Par contre, ces droits ne sont pas justiciables comme tels et peuvent être invoqués si on établit un lien avec la discrimination. Et même là, comme le prouve l’arrêt Gosselin où on invoque l’article 45 de la Charte québécoise qui indique que toute personne dans le besoin a droit « à des mesures d’assistance financière et à des mesures sociales, prévues par la loi, susceptibles de lui assurer un niveau de vie décent », le gouvernement avait le droit de continuer à maintenir des mesures qui ne permettent même pas d’avoir ce que l’article promet. Encore heureux qu’il y ait cet article. D’autres droits reconnus au niveau international dans le Pacte « Sur l’appropriation du pouvoir » international relatif aux droits économiques, sociaux et culturels et repris dans certaines constitutions nationales, par exemple, le droit à la santé et le droit à un logement convenable, ne se retrouvent pas dans notre Charte québécoise. Le droit à la santé est quelque peu reconnu dans la Loi sur les services de santé et les services sociaux (LSSSS) même si son effectivité dépend des ressources humaines, matérielles et financières disponibles et que la loi elle-même autorise cet état de fait. Pour ce qui est du droit au logement convenable au niveau fédéral, la Loi sur la stratégie nationale sur le logement évoque ce droit. Toutefois, s’il y a un manquement, il n’y a pas de sanctions. De plus, les provinces ne sont pas forcées de respecter ce droit.
On sait très bien que l’itinérance est rarement un choix volontaire. Le fait qu’une personne qui a des problèmes de toxicomanie, de santé mentale et dont l’accès aux services de santé et de services sociaux est limité, le fait de ne pas avoir un logement à coût abordable accessible ou encore le fait de ne pas avoir de revenu suffisant, c’est tout cela qui contribue au phénomène de l’itinérance.

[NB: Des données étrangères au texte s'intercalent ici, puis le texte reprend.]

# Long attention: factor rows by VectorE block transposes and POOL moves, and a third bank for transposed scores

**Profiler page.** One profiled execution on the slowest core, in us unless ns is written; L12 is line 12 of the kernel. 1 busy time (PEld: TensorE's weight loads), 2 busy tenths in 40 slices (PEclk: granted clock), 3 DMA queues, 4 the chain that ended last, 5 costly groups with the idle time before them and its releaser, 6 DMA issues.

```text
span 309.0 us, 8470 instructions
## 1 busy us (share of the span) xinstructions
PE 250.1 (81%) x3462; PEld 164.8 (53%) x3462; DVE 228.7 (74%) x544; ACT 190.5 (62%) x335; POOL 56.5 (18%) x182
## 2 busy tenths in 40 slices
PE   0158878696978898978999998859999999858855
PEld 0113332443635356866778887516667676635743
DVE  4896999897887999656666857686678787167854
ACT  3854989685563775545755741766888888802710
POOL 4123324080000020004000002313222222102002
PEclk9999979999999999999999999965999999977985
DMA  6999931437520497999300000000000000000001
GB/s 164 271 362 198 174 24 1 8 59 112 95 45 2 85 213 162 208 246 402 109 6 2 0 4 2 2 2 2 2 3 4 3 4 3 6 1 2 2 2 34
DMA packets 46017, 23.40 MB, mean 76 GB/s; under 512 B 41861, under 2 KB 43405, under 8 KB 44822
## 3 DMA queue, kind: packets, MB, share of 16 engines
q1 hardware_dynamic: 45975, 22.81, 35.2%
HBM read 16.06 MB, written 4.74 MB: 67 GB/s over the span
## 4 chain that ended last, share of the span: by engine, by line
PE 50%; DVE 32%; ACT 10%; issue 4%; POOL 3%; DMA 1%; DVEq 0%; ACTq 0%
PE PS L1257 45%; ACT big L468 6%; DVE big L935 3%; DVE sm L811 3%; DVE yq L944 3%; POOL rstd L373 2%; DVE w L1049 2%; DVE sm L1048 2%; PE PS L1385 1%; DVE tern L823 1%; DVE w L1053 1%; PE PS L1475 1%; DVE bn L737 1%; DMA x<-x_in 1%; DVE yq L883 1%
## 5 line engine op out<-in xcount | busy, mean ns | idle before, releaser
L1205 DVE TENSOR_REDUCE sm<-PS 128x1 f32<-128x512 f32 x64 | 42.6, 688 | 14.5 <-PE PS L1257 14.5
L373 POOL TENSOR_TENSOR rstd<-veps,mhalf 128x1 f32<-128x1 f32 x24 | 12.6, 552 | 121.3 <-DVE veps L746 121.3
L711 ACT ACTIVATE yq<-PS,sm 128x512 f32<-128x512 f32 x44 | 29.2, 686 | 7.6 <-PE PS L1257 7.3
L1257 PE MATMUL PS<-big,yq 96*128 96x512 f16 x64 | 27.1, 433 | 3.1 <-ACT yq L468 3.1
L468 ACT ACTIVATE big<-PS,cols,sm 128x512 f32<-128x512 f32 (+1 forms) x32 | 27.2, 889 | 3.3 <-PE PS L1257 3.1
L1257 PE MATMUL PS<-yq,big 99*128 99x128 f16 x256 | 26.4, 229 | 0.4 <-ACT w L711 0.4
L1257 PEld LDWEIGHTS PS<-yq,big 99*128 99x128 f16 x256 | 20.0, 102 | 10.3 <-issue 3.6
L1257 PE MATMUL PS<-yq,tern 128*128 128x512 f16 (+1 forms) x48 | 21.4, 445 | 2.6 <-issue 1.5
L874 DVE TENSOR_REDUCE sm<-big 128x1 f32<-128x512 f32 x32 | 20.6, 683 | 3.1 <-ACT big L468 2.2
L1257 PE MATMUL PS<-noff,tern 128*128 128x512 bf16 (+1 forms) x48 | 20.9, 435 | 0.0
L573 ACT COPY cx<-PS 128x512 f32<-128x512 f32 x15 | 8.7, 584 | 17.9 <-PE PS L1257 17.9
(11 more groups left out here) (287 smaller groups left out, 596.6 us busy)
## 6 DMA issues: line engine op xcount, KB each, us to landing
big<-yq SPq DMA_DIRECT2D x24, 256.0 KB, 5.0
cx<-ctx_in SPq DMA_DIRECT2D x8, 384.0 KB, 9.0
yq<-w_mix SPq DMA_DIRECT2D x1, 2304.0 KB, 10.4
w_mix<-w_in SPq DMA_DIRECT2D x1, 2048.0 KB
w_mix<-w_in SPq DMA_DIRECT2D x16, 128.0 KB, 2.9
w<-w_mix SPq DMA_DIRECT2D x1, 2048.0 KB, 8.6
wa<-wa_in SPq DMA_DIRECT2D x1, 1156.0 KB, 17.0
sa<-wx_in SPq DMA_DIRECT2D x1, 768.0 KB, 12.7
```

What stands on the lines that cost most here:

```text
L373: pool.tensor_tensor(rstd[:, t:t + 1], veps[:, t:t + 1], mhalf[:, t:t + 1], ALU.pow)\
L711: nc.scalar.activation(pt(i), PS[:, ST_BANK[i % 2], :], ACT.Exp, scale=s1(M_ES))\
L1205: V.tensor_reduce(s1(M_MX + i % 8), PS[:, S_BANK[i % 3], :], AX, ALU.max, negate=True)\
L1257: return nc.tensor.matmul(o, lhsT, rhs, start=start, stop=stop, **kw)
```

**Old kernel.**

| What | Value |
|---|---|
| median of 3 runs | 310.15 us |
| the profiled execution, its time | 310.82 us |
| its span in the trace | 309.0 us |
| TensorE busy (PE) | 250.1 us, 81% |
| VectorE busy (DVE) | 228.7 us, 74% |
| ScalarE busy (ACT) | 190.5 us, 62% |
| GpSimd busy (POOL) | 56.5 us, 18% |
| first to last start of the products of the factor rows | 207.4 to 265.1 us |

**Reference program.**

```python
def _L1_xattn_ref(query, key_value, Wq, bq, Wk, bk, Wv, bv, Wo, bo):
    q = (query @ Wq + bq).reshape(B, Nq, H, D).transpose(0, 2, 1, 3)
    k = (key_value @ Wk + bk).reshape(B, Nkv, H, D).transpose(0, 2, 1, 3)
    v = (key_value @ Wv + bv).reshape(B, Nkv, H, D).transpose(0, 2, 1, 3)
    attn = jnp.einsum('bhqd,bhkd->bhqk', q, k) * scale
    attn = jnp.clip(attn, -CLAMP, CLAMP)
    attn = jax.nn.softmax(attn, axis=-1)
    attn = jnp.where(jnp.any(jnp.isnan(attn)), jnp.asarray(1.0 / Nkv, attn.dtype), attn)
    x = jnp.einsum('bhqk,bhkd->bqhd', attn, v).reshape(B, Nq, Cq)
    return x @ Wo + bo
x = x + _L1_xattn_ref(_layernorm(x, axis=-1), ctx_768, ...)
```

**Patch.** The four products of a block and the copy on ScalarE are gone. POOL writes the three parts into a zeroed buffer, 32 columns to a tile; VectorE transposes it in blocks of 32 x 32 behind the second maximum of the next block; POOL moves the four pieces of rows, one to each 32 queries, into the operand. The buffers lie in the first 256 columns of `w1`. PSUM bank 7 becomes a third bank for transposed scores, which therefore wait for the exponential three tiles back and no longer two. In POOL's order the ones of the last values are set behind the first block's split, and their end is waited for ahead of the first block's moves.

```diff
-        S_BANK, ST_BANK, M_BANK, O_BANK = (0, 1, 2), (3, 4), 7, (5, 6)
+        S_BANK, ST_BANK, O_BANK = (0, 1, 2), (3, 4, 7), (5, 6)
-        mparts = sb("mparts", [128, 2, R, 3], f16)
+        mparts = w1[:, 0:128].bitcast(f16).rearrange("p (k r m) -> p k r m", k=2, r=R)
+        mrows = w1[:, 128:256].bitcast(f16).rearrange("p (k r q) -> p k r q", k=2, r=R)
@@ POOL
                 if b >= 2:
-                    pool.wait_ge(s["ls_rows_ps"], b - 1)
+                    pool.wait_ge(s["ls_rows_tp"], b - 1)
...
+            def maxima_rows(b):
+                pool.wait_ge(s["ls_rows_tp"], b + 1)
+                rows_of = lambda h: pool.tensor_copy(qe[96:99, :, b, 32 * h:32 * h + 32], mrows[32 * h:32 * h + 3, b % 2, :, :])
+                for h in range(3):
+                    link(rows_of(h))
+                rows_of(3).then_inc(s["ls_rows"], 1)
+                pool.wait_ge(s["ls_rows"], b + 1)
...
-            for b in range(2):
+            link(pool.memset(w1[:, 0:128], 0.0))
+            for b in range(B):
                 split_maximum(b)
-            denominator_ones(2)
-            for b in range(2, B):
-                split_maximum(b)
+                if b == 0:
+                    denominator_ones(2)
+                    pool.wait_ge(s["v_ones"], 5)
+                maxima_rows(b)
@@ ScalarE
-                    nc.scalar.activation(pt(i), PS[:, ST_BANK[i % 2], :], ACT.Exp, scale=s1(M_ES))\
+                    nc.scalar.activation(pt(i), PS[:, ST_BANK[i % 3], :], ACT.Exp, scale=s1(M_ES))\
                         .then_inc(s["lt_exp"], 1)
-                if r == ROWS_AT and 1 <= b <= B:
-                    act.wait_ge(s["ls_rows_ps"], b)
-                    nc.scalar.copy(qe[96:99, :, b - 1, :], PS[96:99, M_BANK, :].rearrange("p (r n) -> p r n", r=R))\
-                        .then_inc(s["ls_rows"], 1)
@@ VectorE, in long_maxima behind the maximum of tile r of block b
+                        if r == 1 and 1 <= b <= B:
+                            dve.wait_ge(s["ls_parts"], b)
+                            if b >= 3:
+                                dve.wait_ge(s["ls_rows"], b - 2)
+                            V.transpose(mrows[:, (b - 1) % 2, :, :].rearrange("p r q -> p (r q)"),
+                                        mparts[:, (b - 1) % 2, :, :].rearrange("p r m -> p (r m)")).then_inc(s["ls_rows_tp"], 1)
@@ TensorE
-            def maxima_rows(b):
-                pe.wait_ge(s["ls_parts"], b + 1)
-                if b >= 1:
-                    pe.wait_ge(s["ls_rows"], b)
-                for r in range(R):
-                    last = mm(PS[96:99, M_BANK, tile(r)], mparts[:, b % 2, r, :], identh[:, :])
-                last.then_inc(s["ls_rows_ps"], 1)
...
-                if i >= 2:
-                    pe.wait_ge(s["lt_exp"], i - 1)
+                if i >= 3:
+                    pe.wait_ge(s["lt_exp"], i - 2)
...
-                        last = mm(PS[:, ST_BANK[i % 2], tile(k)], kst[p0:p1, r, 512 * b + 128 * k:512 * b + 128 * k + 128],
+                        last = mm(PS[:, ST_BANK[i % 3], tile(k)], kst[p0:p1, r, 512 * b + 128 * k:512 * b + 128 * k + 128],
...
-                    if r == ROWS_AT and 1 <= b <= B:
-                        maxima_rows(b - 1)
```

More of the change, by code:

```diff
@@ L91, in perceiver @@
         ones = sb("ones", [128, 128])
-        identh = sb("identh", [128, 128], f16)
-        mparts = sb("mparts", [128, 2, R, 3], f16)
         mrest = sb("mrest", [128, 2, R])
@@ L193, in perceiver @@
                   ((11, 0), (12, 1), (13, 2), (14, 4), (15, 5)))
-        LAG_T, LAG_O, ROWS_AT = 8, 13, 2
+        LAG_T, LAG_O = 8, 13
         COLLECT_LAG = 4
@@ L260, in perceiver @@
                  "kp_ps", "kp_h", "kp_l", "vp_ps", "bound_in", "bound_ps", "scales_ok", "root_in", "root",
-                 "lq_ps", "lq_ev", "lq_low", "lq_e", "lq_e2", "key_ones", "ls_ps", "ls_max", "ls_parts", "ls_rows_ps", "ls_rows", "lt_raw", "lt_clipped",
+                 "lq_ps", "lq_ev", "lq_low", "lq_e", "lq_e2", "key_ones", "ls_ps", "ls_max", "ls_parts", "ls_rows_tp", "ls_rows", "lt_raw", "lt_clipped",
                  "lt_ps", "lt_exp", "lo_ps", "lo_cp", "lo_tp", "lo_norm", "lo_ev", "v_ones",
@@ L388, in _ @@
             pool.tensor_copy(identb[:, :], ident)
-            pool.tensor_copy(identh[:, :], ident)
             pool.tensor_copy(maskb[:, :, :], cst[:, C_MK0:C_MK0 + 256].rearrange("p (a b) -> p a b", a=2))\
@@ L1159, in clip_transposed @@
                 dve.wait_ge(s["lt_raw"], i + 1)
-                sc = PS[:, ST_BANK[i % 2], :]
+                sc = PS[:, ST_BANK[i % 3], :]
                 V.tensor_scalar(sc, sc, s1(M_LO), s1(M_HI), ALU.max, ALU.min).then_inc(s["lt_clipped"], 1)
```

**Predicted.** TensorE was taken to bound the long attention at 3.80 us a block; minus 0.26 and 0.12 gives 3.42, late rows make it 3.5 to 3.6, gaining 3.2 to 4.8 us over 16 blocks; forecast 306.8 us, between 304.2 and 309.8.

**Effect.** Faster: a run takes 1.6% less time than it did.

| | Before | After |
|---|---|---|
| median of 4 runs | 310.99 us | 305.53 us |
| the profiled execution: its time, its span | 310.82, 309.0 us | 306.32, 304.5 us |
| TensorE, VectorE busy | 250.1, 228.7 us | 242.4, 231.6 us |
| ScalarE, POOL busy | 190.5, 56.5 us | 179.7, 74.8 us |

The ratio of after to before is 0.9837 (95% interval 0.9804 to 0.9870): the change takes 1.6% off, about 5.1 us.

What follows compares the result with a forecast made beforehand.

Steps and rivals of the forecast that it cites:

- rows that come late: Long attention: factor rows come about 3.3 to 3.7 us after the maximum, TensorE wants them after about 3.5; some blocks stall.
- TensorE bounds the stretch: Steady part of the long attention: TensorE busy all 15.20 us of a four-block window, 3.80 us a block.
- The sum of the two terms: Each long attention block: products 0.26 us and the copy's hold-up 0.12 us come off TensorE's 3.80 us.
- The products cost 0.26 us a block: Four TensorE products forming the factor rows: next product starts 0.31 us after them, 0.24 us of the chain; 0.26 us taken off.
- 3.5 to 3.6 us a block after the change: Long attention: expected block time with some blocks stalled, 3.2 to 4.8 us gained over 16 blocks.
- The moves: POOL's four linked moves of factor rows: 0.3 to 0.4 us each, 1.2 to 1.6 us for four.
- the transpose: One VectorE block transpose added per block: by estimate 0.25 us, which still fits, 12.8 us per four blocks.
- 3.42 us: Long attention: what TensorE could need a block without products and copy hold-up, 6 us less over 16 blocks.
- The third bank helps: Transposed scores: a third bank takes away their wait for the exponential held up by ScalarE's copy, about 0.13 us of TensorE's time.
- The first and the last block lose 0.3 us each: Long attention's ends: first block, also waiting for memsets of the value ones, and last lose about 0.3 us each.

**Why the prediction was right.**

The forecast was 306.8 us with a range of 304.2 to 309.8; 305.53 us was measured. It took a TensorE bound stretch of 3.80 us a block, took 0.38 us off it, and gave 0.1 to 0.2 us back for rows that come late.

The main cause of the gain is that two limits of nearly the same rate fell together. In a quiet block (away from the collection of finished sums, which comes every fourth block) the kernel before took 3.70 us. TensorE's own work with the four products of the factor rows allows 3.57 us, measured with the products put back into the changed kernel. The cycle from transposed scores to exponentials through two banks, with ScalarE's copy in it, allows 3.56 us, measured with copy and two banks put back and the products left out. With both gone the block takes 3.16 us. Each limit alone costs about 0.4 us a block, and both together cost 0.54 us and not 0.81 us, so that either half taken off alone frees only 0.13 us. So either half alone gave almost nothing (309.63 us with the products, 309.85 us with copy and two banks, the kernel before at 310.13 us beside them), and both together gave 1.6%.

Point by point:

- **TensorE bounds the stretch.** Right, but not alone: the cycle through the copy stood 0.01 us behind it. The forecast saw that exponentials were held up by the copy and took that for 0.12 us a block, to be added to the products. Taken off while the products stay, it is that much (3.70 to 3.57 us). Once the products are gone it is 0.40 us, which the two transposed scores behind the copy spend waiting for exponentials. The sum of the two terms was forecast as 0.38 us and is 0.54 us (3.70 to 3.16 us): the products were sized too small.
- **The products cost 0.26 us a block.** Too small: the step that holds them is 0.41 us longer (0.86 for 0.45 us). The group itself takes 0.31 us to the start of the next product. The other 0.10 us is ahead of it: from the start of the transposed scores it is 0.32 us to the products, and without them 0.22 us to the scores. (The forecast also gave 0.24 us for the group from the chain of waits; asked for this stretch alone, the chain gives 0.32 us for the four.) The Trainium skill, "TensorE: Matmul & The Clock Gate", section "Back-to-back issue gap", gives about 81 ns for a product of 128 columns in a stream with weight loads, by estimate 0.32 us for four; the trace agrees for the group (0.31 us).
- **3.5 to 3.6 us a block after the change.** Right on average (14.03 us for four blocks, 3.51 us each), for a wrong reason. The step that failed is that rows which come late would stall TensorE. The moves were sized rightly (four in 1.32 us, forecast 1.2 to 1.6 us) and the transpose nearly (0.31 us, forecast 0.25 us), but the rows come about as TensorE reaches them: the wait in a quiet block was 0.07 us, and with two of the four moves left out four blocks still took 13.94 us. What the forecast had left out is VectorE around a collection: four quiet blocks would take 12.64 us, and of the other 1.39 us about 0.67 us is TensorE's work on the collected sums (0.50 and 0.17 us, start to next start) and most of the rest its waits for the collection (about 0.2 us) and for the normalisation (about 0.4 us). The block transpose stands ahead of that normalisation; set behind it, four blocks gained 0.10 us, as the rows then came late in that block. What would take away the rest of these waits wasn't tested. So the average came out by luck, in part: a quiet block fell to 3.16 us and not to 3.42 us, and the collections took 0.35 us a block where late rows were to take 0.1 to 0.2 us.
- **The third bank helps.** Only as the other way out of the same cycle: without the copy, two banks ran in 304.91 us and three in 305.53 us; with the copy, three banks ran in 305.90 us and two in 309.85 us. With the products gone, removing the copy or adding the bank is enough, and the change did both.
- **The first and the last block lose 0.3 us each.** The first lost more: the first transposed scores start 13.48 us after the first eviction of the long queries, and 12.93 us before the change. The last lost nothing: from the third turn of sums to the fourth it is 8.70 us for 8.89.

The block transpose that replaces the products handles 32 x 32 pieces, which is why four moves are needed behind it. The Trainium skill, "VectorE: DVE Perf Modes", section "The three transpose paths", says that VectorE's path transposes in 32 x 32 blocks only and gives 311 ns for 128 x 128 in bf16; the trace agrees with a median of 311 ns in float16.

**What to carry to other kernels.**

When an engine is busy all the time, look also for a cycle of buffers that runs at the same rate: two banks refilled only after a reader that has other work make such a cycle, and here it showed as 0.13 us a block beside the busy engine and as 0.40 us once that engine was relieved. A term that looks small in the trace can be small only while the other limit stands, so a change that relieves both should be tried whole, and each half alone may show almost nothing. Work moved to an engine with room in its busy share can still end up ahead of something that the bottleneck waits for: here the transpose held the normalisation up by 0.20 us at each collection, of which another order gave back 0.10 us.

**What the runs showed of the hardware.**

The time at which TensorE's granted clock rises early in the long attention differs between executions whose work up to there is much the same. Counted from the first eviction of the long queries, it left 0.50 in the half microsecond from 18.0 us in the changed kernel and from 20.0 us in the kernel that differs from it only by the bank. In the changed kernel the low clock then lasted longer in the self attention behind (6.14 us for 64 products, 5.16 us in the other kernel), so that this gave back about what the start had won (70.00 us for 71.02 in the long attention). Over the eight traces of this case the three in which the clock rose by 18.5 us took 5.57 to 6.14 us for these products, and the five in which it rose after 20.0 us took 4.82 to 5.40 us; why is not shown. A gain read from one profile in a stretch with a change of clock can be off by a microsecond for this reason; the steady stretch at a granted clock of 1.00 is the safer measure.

Être itinérant signifie être visible dans l’espace public. Une personne qui a un logement peut fumer son joint tranquillement, siroter sa bière sans se faire dévisager et uriner dans un bol de toilette à l’abri des regards indiscrets. Dans la rue, faire les mêmes gestes n’a pas les mêmes conséquences. Il existe plein de règlements municipaux et des lois pénales et criminelles que les policiers vont utiliser pour réguler la présence des itinérants dans les lieux publics. Concrètement, cela sous-entend qu’un itinérant peut se retrouver avec plein d’amendes qu’il ne parviendra jamais à payer, qu’il se verra attribuer des mesures pour garder la paix ou encore de ne pas se trouver dans un certain quadrilatère qu’il risque de ne pas respecter et qui va le judiciariser sans possibilité de régler sa situation. Parce que les droits économiques et sociaux n’ont pas été reconnus et appliqués, parce que cela a poussé une personne à se retrouver visible dans l’espace, parce qu’il y a une législation qui contribue à la judiciarisation des itinérants, on assiste à une spirale de dénégation de droits qui ne trouve pas de solutions véritables. Ça devient une sorte de châtiment cruel et inusité qui fait en sorte que le droit à la vie, à la liberté et à la sécurité qu’on retrouve à l’article 7 de la Charte canadienne ne peut se concrétiser.
La reconnaissance de droits dans les Chartes et les constitutions ne garantissent pas leur réalisation effective. Cela signifie qu’il faut se battre pour les obtenir et s’organiser pour le faire. Néanmoins, leur existence formelle dans des chartes et des constitutions, les lois les plus importantes dans le système judiciaire, deviennent une forme d’engagement moral fort que tous les partis politiques doivent prendre en compte et en faire des priorités sous peine de faciliter la dénonciation du non-respect par la société civile. Une promesse sans ambiguïté est plus facile à rappeler qu’une promesse vague, et c’est cela qui permet de mobiliser plus facilement l’indignation populaire.